Third, was it necessary that the Mediator be both God and man?


Would Christ have become incarnate even if man never sinned?

If man had never sinned, there would have not been any need for Christ to have become incarnate (contrary to the opinion of some of the scholastics, such as Alexander of Hales and William of Ockham), for the following reason: In Scripture, the end of Christ's incarnation is said to be the salvation of men from sin (Matt. 1:21; Matt. 20:28; Lk. 1:67-79; Lk. 2:30; John 1:29; Gal. 4:4-5; 1 Tim. 1:15; Heb. 2:14). Therefore, if man had never sinned, Christ would not have become incarnate. 


Was the Incarnation the only possible means of man's salvation after the Fall?


This question is not about God's decree, for all would rightly grant that once God had decreed the incarnation, it would by necessity have been done, since the decree of God is immutable (Isaiah 46:10). 

Rather, the point under dispute is whether or not the incarnation was necessary for the justice of God to have been satisfied and the salvation of men to be accomplished. The Reformed church affirms this proposition as biblical and true. 

[1]. The Surety of the covenant of grace, who is Christ, ought to have been man, in respect of God's justice, which requires that sin should be punished according to the same nature in which it was committed, for Ezekiel 18:4 says "The soul that sinneth it shall die". 

[2]. The Scriptures clearly teach that one of the ends of Christ's incarnation was so that He might be subject to the law (Gal. 4:4).

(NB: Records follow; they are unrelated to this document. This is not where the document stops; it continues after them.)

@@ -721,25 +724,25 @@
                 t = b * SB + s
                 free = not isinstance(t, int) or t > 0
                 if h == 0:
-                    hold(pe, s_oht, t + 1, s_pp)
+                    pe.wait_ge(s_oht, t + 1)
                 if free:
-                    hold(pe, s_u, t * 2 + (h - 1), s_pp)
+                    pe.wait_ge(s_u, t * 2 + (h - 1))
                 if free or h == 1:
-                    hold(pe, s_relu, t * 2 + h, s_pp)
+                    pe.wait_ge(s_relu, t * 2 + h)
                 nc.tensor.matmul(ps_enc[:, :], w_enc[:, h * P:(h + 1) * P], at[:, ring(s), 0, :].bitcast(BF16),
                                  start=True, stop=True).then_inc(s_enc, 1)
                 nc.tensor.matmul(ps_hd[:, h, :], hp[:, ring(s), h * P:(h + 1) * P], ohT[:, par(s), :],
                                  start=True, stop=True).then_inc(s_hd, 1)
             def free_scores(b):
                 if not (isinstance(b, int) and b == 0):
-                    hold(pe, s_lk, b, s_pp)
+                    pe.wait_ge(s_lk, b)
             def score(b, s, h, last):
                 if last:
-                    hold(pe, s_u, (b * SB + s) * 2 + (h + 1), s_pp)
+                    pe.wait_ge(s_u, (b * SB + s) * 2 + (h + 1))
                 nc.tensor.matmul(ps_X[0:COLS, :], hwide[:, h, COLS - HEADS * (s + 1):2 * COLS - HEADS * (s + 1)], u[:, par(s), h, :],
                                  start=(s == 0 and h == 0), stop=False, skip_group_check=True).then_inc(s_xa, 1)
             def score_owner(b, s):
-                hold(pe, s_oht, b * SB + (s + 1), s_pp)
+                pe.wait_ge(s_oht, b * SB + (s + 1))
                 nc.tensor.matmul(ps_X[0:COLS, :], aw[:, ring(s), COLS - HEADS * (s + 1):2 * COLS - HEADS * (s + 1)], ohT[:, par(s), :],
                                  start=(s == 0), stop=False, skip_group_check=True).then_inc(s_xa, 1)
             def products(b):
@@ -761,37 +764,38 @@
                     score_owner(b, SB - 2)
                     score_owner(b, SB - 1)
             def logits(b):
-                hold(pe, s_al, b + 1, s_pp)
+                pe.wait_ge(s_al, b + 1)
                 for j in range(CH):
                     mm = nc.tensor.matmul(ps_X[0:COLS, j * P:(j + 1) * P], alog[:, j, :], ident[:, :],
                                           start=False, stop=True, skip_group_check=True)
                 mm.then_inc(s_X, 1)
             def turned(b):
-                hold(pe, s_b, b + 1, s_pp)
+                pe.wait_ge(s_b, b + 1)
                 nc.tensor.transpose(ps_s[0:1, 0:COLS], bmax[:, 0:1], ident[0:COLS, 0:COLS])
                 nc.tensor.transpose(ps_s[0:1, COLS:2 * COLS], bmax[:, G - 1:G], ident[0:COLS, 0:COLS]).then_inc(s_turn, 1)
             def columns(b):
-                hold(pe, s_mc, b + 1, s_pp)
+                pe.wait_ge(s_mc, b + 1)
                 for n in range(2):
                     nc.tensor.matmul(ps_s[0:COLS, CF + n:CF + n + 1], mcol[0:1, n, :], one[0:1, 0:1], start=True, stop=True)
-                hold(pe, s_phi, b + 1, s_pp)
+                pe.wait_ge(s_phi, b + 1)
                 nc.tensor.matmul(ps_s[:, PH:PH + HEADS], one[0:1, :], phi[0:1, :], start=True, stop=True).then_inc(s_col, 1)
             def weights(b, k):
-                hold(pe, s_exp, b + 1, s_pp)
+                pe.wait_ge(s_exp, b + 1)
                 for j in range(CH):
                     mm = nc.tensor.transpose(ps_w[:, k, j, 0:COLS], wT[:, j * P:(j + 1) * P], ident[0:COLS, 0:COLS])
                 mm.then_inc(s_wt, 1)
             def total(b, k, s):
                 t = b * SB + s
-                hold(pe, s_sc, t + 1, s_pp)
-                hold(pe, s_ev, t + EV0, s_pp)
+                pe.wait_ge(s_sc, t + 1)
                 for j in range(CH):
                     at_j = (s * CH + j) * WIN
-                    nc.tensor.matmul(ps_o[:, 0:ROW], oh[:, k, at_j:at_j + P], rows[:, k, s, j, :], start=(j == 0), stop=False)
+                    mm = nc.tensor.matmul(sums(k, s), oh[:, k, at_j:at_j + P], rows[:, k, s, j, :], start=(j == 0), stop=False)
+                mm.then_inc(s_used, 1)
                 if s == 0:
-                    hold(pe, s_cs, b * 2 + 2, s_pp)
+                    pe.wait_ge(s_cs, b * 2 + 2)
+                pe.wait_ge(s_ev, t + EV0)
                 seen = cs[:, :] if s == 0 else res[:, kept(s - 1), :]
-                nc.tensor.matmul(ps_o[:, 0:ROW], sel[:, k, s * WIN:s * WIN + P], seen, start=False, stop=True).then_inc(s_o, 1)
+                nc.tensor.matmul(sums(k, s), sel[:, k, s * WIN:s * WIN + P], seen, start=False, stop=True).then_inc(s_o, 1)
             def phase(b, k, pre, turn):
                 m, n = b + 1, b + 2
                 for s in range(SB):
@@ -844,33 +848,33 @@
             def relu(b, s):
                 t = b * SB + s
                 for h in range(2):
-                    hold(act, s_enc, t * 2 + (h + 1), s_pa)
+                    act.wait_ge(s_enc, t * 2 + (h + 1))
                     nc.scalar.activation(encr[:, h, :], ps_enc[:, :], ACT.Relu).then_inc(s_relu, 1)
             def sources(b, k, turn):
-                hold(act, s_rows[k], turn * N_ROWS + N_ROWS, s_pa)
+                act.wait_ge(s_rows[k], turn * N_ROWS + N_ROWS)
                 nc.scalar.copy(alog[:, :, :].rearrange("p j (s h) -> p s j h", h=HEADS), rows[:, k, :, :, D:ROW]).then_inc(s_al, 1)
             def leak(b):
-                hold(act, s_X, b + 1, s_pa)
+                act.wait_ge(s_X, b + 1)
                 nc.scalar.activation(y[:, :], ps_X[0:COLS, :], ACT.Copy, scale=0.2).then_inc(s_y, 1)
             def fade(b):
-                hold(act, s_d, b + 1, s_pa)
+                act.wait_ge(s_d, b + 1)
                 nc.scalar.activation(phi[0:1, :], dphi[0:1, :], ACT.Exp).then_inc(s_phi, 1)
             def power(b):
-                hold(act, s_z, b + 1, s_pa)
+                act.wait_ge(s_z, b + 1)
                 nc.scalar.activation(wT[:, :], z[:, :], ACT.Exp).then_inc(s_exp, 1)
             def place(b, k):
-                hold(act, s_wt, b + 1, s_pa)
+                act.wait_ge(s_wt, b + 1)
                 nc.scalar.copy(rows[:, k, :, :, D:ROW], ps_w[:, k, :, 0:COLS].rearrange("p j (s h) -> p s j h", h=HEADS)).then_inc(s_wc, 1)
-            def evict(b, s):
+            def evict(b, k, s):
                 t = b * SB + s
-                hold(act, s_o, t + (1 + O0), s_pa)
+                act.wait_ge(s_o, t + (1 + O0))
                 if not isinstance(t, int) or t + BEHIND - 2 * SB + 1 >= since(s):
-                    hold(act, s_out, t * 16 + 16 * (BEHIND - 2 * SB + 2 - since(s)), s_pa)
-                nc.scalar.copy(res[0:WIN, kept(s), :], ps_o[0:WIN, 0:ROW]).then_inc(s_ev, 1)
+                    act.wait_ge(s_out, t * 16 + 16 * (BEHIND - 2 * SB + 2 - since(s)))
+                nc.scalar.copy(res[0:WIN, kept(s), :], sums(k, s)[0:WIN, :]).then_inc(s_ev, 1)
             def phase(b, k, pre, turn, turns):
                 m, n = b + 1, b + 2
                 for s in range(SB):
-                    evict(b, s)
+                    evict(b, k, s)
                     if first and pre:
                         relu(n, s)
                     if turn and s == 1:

The law requires that man love God with all His soul, body, mind, and strength (cf. Deut. 6:5), in short that man should love God with his entire nature. Now Christ could not have done this, if He had not taken human nature to Himself into the unity of His person. 

[3]. It is also required that the Surety should be God, since the Scriptures teach that man's salvation is a prerogative of God alone (Is. 41:14; Is. 43:11). 

[4]. It is further required that the Savior be God-Man, for, as Herman Witsius says "And therefore it behoved our surety to be man, that he might be capable to submit, obey, and suffer; and at the same time God, that the subjection, obedience, and suffering of this person, God-man, might, on account of his infinite dignity, be imputed to others, and be sufficient for saving all to whom it is imputed. Moreover, a mere creature could not support himself under the load of divine wrath, so as to remove it, and rise again when he had done. "Who knoweth the power of thine anger? even according to thy fear, so is thy wrath," Ps. 90:11; see Nah. 1:6. It was therefore necessary for our surety to be more than man, that, by the infinite power of his Godhead, he might support the assumed human nature, and so be able to bear the fierceness of divine wrath, and conquer every kind of death" (The Economy of the Covenants, Vol. 1, pg. 200)


"Nonetheless he made the things of the flesh his own so that the suffering could be said to be his." (Cyril of Alexandria, Letter to the Monks of Egypt)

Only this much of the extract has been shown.